Pregnancy length and mother’s age — the raw shapes.

The pregnancy-length histograms look almost identical. The dashed lines (the means) are close together. The 13-hour gap is buried inside the much larger spread of normal pregnancy variation.

That’s the punchline of this chapter.


15.12 Interpretation

The key lesson: a difference in means is just the beginning.

We need to ask:

  • How large is the difference relative to the variability? (Chapter 2)
  • Could this happen by chance? (Chapter 9)
  • Is it practically meaningful? (Chapter 2 — effect size)

The honest answer to “are first babies born late?” turns out to be: yes, slightly, but the effect is much smaller than people believe.

Statistics doesn’t always destroy folk wisdom. Sometimes it confirms it.

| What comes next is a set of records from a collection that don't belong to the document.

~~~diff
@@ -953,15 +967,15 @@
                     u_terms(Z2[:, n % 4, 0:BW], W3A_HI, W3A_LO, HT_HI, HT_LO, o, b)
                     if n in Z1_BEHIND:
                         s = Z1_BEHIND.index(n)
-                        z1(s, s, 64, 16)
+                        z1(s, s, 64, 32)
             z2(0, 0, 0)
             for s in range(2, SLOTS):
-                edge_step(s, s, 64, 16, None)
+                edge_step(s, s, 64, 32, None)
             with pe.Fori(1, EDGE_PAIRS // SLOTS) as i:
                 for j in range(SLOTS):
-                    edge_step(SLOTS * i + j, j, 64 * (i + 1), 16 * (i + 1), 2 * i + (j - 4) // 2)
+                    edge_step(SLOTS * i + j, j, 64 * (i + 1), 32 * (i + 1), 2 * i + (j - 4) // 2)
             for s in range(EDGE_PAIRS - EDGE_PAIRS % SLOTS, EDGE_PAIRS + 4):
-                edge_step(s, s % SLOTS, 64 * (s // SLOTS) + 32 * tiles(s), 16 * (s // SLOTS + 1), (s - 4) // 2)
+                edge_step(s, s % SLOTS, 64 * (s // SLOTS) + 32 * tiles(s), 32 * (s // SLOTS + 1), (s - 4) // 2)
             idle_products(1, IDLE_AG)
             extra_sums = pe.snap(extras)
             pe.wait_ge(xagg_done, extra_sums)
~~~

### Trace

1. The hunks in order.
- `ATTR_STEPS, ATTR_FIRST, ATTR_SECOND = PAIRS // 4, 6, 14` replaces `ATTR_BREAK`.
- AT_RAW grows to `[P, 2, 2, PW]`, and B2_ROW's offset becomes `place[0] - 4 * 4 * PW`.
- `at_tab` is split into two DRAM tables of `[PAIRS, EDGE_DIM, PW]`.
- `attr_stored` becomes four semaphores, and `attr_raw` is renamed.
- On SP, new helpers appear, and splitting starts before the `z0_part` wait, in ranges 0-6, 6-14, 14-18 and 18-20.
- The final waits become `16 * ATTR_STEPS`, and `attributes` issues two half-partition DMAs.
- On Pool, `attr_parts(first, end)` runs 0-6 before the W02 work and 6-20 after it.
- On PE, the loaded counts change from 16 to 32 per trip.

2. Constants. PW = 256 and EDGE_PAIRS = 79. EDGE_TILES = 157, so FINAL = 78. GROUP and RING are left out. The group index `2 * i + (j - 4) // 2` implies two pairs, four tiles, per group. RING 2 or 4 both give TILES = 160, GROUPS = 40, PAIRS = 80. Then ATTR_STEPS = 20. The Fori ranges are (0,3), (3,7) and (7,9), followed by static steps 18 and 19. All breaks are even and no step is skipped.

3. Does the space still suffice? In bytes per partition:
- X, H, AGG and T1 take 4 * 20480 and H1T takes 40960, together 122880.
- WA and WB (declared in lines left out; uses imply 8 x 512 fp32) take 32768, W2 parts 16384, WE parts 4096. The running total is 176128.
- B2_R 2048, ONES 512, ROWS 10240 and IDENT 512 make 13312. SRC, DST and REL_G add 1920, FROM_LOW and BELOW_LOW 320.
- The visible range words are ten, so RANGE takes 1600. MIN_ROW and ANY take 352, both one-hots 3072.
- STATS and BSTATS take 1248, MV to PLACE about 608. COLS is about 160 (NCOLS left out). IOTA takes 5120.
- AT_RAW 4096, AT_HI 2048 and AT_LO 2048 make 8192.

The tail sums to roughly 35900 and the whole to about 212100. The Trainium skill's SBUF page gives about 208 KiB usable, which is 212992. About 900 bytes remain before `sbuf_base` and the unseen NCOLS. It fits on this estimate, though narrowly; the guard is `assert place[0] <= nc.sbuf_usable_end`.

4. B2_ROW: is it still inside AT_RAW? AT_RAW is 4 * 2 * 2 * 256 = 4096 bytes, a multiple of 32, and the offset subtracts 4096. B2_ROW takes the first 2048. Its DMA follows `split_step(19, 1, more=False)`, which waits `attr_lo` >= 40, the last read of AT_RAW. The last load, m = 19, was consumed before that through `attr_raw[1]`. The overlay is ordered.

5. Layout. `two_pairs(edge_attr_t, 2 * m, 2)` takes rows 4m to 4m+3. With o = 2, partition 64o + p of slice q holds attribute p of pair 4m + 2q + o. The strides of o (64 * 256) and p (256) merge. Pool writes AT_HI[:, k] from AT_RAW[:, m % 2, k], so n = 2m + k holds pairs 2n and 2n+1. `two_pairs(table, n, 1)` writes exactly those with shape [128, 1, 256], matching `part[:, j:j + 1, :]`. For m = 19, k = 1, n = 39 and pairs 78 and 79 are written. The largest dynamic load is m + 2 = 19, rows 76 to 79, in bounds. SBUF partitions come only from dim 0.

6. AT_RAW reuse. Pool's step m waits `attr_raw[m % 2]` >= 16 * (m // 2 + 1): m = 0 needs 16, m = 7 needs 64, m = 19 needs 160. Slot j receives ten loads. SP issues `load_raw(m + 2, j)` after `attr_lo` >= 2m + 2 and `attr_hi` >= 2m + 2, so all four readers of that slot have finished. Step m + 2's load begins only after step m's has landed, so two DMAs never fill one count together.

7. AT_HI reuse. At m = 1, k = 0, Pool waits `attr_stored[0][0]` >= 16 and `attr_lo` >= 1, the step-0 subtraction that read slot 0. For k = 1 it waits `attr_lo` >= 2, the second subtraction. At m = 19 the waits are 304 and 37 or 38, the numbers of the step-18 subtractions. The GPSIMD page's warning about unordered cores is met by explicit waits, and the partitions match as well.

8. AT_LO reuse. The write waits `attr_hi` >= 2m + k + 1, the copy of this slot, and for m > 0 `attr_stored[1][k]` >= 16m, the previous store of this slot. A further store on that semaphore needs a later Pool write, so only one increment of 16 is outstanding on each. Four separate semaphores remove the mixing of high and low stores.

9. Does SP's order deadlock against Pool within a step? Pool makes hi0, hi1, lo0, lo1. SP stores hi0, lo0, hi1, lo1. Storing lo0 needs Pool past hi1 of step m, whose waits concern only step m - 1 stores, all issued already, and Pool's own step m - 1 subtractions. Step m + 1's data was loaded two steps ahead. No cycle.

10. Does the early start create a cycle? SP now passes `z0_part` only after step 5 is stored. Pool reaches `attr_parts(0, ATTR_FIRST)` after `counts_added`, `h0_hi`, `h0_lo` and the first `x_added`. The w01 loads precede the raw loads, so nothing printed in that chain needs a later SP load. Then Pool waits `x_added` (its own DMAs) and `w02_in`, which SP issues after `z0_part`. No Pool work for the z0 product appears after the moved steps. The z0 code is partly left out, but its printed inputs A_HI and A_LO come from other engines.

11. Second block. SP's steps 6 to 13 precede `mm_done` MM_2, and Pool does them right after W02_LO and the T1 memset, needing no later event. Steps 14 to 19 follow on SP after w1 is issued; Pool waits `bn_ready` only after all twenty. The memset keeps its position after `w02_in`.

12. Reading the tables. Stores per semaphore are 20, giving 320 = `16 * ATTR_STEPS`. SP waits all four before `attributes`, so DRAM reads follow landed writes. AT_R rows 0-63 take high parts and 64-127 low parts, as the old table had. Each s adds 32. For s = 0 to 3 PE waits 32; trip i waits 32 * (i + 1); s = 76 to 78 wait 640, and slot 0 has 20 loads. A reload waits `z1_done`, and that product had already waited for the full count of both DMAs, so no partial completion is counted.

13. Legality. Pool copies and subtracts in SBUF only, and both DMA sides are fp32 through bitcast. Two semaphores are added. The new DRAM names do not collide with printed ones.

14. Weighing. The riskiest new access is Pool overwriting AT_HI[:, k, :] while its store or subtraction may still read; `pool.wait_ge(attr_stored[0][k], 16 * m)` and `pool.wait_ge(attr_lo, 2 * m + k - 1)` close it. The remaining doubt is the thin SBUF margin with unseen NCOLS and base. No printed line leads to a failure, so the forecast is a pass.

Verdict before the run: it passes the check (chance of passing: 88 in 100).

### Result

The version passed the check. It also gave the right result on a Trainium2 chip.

But it always puts a number on it — and the number usually surprises everyone.


15.13 Exercises

  1. Load the NSFG data and print the shape of the DataFrame.
  2. How many live births are in the dataset?
  3. What is the mean birth weight for first babies vs others?
  4. What fraction of all pregnancies result in live births?
  5. Plot a histogram of agepreg for the full dataset. What shape do you see? (We’ll learn its name in Chapter 2.)

15.14 Glossary

anecdotal evidence — a single story or personal experience used to support a general claim.

confirmation bias — the tendency to notice and remember cases that confirm your beliefs.

DataFrame — a 2D table in pandas with named columns and an index.

outcome variable — in NSFG, the coded result of a pregnancy (live birth, abortion, etc.).

survey weight — a number that accounts for the fact that some groups were oversampled.

centiyear — one hundredth of a year; used in NSFG to store ages as integers.

validation — checking computed results against independently known values to catch errors.